All right, the man is a scientist, but still, for an academic I thought he was acting pretty stupid.
“Haven’t you ever heard any of those near-death stories? You know, the soul leaves the body, hangs out for a while, and then at some point makes its way through the tunnel.”
“Yes,” he breathed.
“But there isn’t any tunnel here; I don’t know where I’m supposed to go.”
He didn’t say anything. I didn’t say anything either, and so we each dwelled on our thoughts, with his forming a bewildered mess.
Suddenly the chaos of neurons within his brain reorganized itself, and a thought formulated itself clearly and distinctly out of the soup of letters: “You said you were pushed?”
“Duh,” I said. “What, do you think I’d go and take a nosedive off a temporary bridge J4K?”
I couldn’t literally see the question marks popping out of his gray matter, but the scientist was obviously unfamiliar with the truncated communication style of today’s youth.
“You were severely inebriated,” he objected, cautiously.
“Well, yeah…” I conceded. “I’d had a few…”
“Your blood alcohol level was three point seven,” Martin countered; he likes to be precise, but I think I mentioned that already.
“Three point seven! Right on!” I was extremely impressed with myself. This pleasure did not persist, however, since my inebriated condition was apparently being used against me here. My murderer was going to get away with it because the official opinion was that my self-induced state of intoxication was the cause of my tumble from the bridge.
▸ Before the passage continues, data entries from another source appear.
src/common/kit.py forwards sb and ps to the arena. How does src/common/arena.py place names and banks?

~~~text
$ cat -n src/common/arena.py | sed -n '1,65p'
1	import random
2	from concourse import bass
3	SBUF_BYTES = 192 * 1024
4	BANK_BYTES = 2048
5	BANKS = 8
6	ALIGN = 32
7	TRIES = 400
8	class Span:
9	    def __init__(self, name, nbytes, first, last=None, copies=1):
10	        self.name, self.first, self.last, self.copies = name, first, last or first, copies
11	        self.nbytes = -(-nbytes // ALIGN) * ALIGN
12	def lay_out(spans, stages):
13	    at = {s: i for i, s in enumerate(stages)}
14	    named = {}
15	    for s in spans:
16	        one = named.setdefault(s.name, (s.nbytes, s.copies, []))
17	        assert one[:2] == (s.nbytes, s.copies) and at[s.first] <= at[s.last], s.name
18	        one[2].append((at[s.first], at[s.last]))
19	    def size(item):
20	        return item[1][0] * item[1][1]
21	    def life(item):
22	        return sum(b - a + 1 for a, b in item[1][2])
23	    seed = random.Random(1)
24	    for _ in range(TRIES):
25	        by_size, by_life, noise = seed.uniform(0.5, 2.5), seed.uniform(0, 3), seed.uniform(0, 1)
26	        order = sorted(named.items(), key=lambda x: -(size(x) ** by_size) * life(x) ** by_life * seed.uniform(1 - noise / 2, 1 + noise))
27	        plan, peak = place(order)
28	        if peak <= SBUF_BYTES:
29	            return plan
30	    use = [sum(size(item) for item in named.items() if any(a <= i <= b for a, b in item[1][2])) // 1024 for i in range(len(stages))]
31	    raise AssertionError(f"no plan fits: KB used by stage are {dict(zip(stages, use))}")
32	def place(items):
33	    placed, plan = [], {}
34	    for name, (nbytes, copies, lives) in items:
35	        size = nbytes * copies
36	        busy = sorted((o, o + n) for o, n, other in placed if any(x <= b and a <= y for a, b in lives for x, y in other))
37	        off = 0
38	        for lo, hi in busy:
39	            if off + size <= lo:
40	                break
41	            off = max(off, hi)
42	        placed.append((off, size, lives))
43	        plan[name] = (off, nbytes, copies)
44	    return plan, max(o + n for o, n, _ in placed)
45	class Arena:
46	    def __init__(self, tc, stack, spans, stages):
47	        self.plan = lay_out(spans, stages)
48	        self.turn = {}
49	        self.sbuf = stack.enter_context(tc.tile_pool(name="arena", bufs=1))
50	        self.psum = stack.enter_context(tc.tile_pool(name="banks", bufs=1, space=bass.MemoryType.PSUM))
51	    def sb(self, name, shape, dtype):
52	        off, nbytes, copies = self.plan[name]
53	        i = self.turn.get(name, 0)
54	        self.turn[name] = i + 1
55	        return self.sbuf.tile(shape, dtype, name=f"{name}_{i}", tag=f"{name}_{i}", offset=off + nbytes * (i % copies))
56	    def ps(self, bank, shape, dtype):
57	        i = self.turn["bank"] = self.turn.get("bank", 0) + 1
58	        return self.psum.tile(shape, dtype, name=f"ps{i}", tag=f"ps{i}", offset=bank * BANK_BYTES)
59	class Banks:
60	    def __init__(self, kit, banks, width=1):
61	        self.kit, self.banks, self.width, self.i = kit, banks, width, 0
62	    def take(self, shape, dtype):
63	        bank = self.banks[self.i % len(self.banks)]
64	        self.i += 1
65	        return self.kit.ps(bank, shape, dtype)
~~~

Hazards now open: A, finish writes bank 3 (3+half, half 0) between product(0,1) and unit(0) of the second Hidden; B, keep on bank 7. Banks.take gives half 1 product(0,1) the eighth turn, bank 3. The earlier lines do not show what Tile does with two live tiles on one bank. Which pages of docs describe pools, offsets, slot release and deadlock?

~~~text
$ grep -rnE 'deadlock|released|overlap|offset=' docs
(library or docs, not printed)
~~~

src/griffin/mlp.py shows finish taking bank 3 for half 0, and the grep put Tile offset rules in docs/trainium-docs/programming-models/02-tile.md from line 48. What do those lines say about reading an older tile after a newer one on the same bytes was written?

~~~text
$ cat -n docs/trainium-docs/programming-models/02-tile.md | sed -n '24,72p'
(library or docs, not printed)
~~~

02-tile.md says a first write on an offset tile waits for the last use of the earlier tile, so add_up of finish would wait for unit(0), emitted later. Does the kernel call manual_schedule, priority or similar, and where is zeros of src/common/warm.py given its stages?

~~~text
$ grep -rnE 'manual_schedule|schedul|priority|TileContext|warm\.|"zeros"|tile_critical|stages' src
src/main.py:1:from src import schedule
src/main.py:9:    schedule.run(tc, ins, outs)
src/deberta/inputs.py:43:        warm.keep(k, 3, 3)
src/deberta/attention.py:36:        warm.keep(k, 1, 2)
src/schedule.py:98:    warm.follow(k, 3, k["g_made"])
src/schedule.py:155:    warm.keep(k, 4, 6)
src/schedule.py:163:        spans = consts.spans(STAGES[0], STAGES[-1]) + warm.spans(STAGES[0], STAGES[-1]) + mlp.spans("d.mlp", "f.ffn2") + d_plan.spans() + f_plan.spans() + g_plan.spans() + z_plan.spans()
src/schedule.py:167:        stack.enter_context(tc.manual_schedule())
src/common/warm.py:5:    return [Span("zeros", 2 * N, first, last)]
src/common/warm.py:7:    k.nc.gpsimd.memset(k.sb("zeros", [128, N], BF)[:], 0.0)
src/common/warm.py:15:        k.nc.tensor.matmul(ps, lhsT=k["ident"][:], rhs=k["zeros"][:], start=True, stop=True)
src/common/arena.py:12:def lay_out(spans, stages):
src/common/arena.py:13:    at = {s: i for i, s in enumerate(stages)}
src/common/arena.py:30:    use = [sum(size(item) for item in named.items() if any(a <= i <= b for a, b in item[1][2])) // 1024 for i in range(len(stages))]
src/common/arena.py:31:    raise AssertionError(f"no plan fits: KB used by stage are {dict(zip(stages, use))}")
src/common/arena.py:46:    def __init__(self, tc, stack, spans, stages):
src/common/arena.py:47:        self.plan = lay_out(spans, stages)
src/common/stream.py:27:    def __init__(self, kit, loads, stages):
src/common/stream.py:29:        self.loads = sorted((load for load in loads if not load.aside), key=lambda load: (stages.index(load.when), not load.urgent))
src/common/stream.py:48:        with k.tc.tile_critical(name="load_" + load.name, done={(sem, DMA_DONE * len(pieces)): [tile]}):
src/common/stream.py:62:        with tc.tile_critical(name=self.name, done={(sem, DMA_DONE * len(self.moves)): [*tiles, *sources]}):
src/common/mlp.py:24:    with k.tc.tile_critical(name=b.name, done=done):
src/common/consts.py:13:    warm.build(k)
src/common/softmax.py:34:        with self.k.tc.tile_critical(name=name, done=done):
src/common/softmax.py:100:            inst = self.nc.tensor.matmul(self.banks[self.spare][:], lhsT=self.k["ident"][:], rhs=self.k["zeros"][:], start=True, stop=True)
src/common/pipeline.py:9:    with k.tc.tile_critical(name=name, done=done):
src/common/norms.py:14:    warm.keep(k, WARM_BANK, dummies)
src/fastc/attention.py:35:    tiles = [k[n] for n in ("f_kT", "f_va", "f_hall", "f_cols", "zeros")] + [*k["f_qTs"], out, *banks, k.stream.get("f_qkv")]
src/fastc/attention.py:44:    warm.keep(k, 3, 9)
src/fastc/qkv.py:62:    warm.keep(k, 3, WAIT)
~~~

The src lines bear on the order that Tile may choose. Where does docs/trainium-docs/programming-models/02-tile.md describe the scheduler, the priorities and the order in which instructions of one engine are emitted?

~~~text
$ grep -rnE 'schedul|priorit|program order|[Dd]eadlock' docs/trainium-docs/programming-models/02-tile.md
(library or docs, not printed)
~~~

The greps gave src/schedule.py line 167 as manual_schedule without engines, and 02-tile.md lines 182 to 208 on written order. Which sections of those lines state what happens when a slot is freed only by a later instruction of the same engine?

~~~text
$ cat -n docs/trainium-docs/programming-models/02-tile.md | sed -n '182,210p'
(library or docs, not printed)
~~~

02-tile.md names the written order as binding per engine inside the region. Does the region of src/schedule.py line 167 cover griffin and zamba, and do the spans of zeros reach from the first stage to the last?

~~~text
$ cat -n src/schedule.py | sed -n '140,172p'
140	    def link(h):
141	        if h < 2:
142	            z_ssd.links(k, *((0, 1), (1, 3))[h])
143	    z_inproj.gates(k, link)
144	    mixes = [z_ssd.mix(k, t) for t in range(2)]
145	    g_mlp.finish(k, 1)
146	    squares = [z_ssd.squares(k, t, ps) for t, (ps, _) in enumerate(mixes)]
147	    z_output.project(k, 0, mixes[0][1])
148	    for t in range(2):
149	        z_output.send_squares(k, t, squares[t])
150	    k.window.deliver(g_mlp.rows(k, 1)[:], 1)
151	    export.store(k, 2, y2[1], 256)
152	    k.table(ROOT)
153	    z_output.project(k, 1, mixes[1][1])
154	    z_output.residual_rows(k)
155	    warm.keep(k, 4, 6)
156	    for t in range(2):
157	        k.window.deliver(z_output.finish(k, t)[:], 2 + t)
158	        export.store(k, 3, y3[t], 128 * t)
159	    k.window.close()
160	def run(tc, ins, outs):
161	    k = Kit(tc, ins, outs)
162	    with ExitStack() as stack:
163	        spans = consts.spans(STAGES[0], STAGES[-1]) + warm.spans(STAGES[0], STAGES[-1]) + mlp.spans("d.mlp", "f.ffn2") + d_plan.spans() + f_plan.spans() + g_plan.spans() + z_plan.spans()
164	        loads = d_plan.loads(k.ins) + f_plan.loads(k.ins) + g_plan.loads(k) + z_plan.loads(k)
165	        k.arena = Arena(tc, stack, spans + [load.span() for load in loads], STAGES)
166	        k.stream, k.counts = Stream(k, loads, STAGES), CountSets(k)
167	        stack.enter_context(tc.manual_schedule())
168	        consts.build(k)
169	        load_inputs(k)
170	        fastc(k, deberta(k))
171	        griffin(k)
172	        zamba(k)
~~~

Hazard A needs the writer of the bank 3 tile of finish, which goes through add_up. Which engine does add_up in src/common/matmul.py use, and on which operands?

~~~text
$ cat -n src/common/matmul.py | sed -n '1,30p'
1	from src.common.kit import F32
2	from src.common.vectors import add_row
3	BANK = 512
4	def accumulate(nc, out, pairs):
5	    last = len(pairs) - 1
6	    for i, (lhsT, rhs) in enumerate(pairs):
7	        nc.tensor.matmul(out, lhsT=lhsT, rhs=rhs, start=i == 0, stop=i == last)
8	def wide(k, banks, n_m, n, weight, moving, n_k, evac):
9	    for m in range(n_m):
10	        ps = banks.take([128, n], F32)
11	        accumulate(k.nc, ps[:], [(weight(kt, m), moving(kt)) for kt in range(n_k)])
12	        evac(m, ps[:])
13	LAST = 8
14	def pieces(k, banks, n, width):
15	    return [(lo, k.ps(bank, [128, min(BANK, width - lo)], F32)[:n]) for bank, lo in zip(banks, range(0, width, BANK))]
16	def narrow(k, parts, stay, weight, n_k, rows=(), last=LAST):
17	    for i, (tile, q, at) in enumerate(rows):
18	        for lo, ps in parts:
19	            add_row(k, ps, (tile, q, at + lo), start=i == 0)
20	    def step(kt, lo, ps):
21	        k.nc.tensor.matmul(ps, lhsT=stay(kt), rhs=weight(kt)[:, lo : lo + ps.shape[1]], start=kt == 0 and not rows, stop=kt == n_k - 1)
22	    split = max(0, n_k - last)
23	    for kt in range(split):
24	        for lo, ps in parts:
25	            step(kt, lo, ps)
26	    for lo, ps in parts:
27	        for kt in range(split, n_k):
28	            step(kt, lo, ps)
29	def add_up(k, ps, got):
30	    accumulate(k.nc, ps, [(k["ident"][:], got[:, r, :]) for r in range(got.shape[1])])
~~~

That’s just not what happened! And even worse, my buddies were going to think I was so wasted I died from my own stupidity. What kind of an obituary is that? “He was wasted and fell off a bridge!” So at that point, my vanity took over: the afterlife has to include a little bit of vindication, too.
“I was pushed,” I emphasized, perhaps somewhat more expressively than was absolutely necessary, but in any case Martin rubbed his temples and groaned.
“All right,” he moaned. “Please stop yelling at me that way.”
“Take it easy,” I said, making an effort to sound cool
. “So tell me one more time exactly what the epitaph is that the cops are going to be carving onto my tombstone.”
I felt those question marks popping up again like bubbles in the bathtub when you let one, but Martin had already understood more or less what I wanted from him.
“The police investigation didn’t yield any suspicion of exogenous effect, nor did the autopsy. In view of the blood alcohol level, the snow on the stairs, and the poor condition of the railing, the cause of death was determined to be an accident resulting in fatality. However, there will also be an investigation because of the railing.”
“That’s bullshit,” I said clearly and distinctly.
Martin winced.
“You’ve got to tell them that’s not right,” I demanded.
I considered this demand to be logical and quite simple. Pick up the phone, call the cops, let them know, done. But of course with academic types nothing is easy, let alone straightforward.